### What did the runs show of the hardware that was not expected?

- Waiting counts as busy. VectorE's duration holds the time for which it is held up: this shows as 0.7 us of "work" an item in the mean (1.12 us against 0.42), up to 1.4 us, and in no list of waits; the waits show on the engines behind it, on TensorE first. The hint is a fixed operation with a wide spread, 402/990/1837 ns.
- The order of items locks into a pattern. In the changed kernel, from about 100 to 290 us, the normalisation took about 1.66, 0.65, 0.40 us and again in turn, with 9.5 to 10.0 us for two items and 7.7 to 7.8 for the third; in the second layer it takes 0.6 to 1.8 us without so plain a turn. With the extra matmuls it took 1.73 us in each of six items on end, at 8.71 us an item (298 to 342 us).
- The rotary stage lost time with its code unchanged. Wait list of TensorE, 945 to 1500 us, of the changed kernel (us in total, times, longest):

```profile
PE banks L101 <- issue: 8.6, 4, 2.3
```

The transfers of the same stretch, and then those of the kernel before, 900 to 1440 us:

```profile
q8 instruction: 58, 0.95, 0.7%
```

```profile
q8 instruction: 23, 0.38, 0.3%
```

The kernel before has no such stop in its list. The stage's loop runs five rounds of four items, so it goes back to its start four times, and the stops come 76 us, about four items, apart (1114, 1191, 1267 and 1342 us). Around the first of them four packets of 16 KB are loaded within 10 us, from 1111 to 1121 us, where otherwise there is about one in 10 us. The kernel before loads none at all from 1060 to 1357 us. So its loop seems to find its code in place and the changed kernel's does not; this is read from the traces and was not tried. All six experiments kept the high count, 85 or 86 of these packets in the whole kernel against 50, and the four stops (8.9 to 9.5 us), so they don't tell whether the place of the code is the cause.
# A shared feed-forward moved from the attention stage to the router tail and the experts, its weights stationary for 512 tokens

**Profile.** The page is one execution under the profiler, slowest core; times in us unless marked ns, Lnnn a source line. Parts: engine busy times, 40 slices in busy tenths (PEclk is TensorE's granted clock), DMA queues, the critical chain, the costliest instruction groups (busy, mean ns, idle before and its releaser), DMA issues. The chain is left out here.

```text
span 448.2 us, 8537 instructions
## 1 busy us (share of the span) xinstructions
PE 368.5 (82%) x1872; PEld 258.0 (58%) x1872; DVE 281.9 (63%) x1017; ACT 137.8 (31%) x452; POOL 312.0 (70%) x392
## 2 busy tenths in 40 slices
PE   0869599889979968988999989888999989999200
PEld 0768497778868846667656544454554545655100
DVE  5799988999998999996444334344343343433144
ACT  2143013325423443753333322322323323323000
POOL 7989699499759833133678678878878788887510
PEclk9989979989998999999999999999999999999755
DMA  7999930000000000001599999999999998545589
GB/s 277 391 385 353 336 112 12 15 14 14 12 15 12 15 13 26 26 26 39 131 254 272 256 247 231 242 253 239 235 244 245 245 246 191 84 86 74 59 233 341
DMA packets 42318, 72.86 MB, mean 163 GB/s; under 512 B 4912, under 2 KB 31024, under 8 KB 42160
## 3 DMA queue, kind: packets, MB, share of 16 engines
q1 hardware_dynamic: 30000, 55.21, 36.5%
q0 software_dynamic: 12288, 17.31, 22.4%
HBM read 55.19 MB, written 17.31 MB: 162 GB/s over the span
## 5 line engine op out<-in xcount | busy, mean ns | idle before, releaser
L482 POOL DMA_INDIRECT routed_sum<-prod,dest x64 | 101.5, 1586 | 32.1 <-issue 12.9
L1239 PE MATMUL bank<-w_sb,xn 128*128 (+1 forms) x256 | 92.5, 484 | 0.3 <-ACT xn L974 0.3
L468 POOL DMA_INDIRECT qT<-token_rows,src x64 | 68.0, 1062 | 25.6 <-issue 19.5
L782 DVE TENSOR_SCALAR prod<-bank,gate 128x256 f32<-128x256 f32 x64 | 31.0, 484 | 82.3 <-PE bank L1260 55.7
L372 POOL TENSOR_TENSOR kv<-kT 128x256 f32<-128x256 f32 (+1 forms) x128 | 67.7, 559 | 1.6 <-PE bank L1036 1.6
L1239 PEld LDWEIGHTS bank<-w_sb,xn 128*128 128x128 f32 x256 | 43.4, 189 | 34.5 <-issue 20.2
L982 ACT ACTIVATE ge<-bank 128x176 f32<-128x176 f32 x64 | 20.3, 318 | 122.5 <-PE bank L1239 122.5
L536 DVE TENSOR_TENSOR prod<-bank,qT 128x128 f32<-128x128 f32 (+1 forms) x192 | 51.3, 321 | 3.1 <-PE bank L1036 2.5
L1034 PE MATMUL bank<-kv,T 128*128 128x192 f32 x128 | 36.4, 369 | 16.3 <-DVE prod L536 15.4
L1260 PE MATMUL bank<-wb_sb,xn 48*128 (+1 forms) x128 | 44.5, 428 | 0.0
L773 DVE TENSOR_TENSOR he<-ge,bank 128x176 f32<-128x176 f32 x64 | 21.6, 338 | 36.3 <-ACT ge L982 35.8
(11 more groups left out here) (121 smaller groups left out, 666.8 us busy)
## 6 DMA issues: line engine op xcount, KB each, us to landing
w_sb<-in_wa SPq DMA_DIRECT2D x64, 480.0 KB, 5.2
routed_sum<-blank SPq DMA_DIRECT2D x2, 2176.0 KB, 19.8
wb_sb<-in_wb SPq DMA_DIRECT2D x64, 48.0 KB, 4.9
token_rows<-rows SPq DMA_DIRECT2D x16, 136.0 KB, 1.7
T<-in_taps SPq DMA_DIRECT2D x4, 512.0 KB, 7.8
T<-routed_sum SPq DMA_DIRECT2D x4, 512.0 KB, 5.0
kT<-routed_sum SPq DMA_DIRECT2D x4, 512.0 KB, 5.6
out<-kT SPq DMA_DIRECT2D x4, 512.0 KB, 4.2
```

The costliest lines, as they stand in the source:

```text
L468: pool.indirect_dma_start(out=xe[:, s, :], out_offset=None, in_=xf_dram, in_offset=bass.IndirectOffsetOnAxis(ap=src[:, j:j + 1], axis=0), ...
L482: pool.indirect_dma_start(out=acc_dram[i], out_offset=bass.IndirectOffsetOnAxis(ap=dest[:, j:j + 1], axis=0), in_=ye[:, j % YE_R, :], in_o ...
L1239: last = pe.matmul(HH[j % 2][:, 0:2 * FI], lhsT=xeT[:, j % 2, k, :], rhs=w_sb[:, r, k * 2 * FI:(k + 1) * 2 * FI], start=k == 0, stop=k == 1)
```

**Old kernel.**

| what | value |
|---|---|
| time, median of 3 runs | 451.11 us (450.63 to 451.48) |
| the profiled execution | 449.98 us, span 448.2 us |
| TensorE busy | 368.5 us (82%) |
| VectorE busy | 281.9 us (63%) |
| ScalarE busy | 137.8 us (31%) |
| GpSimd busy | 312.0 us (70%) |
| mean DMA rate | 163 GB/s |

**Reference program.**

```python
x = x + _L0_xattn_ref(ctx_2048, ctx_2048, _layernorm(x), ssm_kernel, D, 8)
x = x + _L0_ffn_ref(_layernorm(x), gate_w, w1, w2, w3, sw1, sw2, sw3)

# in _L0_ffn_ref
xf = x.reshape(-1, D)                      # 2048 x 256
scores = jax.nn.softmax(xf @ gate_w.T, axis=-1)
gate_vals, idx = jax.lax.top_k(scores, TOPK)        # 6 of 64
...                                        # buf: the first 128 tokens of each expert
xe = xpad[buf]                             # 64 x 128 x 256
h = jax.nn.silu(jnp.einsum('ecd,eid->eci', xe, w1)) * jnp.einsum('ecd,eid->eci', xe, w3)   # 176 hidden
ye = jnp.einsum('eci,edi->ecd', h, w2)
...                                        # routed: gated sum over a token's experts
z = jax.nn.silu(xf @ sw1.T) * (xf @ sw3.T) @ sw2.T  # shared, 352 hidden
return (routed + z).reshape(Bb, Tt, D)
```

____________________

WHAT THIS TASK INVOLVES >>
Copy each line of the listing verbatim.

EXPECTED OUTPUT >>
### What did the runs show of the hardware that was not expected?

- Waiting counts as busy. VectorE's duration holds the time for which it is held up: this shows as 0.7 us of "work" an item in the mean (1.12 us against 0.42), up to 1.4 us, and in no list of waits; the waits show on the engines behind it, on TensorE first. The hint is a fixed operation with a wide spread, 402/990/1837 ns.
- The order of items locks into a pattern. In the changed kernel, from about 100 to 290 us, the normalisation took about 1.66, 0.65, 0.40 us and again in turn, with 9.5 to 10.0 us for two items and 7.7 to 7.8 for the third; in the second layer it takes 0.6 to 1.8 us without so plain a turn. With the extra matmuls it took 1.73 us in each of six items on end, at 8.71 us an item (298 to 342 us).
- The rotary stage lost time with its code unchanged. Wait list of TensorE, 945 to 1500 us, of the changed kernel (us in total, times, longest):

```profile
PE banks L101 <- issue: 8.6, 4, 2.3
```

The transfers of the same stretch, and then those of the kernel before, 900 to 1440 us:

```profile
q8 instruction: 58, 0.95, 0.7%
```

```profile
q8 instruction: 23, 0.38, 0.3%
```

The kernel before has no such stop in its list. The stage's loop runs five rounds of four items, so it goes back to its start four times, and the stops come 76 us, about four items, apart (1114, 1191, 1267 and 1342 us). Around the first of them four packets of 16 KB are loaded within 10 us, from 1111 to 1121 us, where otherwise there is about one in 10 us. The kernel before loads none at all from 1060 to 1357 us. So its loop seems to find its code in place and the changed kernel's does not; this is read from the traces and was not tried. All six experiments kept the high count, 85 or 86 of these packets in the whole kernel against 50, and the four stops (8.9 to 9.5 us), so they don't tell whether the place of the code is the cause.
# A shared feed-forward moved from the attention stage to the router tail and the experts, its weights stationary for 512 tokens

**Profile.** The page is one execution under the profiler, slowest core; times in us unless marked ns, Lnnn a source line. Parts: engine busy times, 40 slices in busy tenths (PEclk is TensorE's granted clock), DMA queues, the critical chain, the costliest instruction groups (busy, mean ns, idle before and its releaser), DMA issues. The chain is left out here.

```text
span 448.2 us, 8537 instructions
## 1 busy us (share of the span) xinstructions
PE 368.5 (82%) x1872; PEld 258.0 (58%) x1872; DVE 281.9 (63%) x1017; ACT 137.8 (31%) x452; POOL 312.0 (70%) x392
## 2 busy tenths in 40 slices
PE   0869599889979968988999989888999989999200
PEld 0768497778868846667656544454554545655100
DVE  5799988999998999996444334344343343433144
ACT  2143013325423443753333322322323323323000
POOL 7989699499759833133678678878878788887510
PEclk9989979989998999999999999999999999999755
DMA  7999930000000000001599999999999998545589
GB/s 277 391 385 353 336 112 12 15 14 14 12 15 12 15 13 26 26 26 39 131 254 272 256 247 231 242 253 239 235 244 245 245 246 191 84 86 74 59 233 341
DMA packets 42318, 72.86 MB, mean 163 GB/s; under 512 B 4912, under 2 KB 31024, under 8 KB 42160
## 3 DMA queue, kind: packets, MB, share of 16 engines
q1 hardware_dynamic: 30000, 55.21, 36.5%
q0 software_dynamic: 12288, 17.31, 22.4%
HBM read 55.19 MB, written 17.31 MB: 162 GB/s over the span
## 5 line engine op out<-in xcount | busy, mean ns | idle before, releaser
L482 POOL DMA_INDIRECT routed_sum<-prod,dest x64 | 101.5, 1586 | 32.1 <-issue 12.9
L1239 PE MATMUL bank<-w_sb,xn 128*128 (+1 forms) x256 | 92.5, 484 | 0.3 <-ACT xn L974 0.3
L468 POOL DMA_INDIRECT qT<-token_rows,src x64 | 68.0, 1062 | 25.6 <-issue 19.5
L782 DVE TENSOR_SCALAR prod<-bank,gate 128x256 f32<-128x256 f32 x64 | 31.0, 484 | 82.3 <-PE bank L1260 55.7
L372 POOL TENSOR_TENSOR kv<-kT 128x256 f32<-128x256 f32 (+1 forms) x128 | 67.7, 559 | 1.6 <-PE bank L1036 1.6
L1239 PEld LDWEIGHTS bank<-w_sb,xn 128*128 128x128 f32 x256 | 43.4, 189 | 34.5 <-issue 20.2
L982 ACT ACTIVATE ge<-bank 128x176 f32<-128x176 f32 x64 | 20.3, 318 | 122.5 <-PE bank L1239 122.5
L536 DVE TENSOR_TENSOR prod<-bank,qT 128x128 f32<-128x128 f32 (+1 forms) x192 | 51.3, 321 | 3.1 <-PE bank L1036 2.5
L1034 PE MATMUL bank<-kv,T 128*128 128x192 f32 x128 | 36.4, 369 | 16.3 <-DVE prod L536 15.4
L1260 PE MATMUL bank<-wb_sb,xn 48*128 (+1 forms) x128 | 44.5, 428 | 0.0
L773 DVE TENSOR_TENSOR he<-ge,bank 128x176 f32<-128x176 f32 x64 | 21.6, 338 | 36.3 <-ACT ge L982 35.8
(11 more groups left out here) (121 smaller groups left out, 666.8 us busy)
## 6 DMA issues: line engine op xcount, KB each, us to landing
w_sb<-in_wa SPq DMA_DIRECT2D x64, 480.0 KB, 5.2
routed_sum<-blank SPq DMA_DIRECT2D x2, 2176.0 KB, 19.8
wb_sb<-in_wb SPq DMA_DIRECT2D x64, 48.0 KB, 4.9
token_rows<-rows SPq DMA_DIRECT2D x16, 136.0 KB, 1.7
T<-in_taps SPq DMA_DIRECT2D x4, 512.0 KB, 7.8
T<-routed_sum SPq DMA_DIRECT2D x4, 512.0 KB, 5.0
kT<-routed_sum SPq DMA_DIRECT2D x4, 512.0 KB, 5.6
out<-kT SPq DMA_DIRECT2D x4, 512.0 KB, 4.2
```

The costliest lines, as they stand in the source:

```text
L468: pool.indirect_dma_start(out=xe[:, s, :], out_offset=None, in_=xf_dram, in_offset=bass.IndirectOffsetOnAxis(ap=src[:, j:j + 1], axis=0), ...
L482: pool.indirect_dma_start(out=acc_dram[i], out_offset=bass.IndirectOffsetOnAxis(ap=dest[:, j:j + 1], axis=0), in_=ye[:, j % YE_R, :], in_o ...
L1239: last = pe.matmul(HH[j % 2][:, 0:2 * FI], lhsT=xeT[:, j % 2, k, :], rhs=w_sb[:, r, k * 2 * FI:(k + 1) * 2 * FI], start=k == 0, stop=k == 1)
```

**Old kernel.**

| what | value |
|---|---|
| time, median of 3 runs | 451.11 us (450.63 to 451.48) |
| the profiled execution | 449.98 us, span 448.2 us |
| TensorE busy | 368.5 us (82%) |
| VectorE busy | 281.9 us (63%) |
| ScalarE busy | 137.8 us (31%) |
| GpSimd busy | 312.0 us (70%) |
| mean DMA rate | 163 GB/s |

**Reference program.**

```python
x = x + _L0_xattn_ref(ctx_2048, ctx_2048, _layernorm(x), ssm_kernel, D, 8)
x = x + _L0_ffn_ref(_layernorm(x), gate_w, w1, w2, w3, sw1, sw2, sw3)

# in _L0_ffn_ref
xf = x.reshape(-1, D)                      # 2048 x 256
scores = jax.nn.softmax(xf @ gate_w.T, axis=-1)
gate_vals, idx = jax.lax.top_k(scores, TOPK)        # 6 of 64
...                                        # buf: the first 128 tokens of each expert
xe = xpad[buf]                             # 64 x 128 x 256
h = jax.nn.silu(jnp.einsum('ecd,eid->eci', xe, w1)) * jnp.einsum('ecd,eid->eci', xe, w3)   # 176 hidden
ye = jnp.einsum('eci,edi->ecd', h, w2)
...                                        # routed: gated sum over a token's experts
z = jax.nn.silu(xf @ sw1.T) * (xf @ sw3.T) @ sw2.T  # shared, 352 hidden
return (routed + z).reshape(Bb, Tt, D)
```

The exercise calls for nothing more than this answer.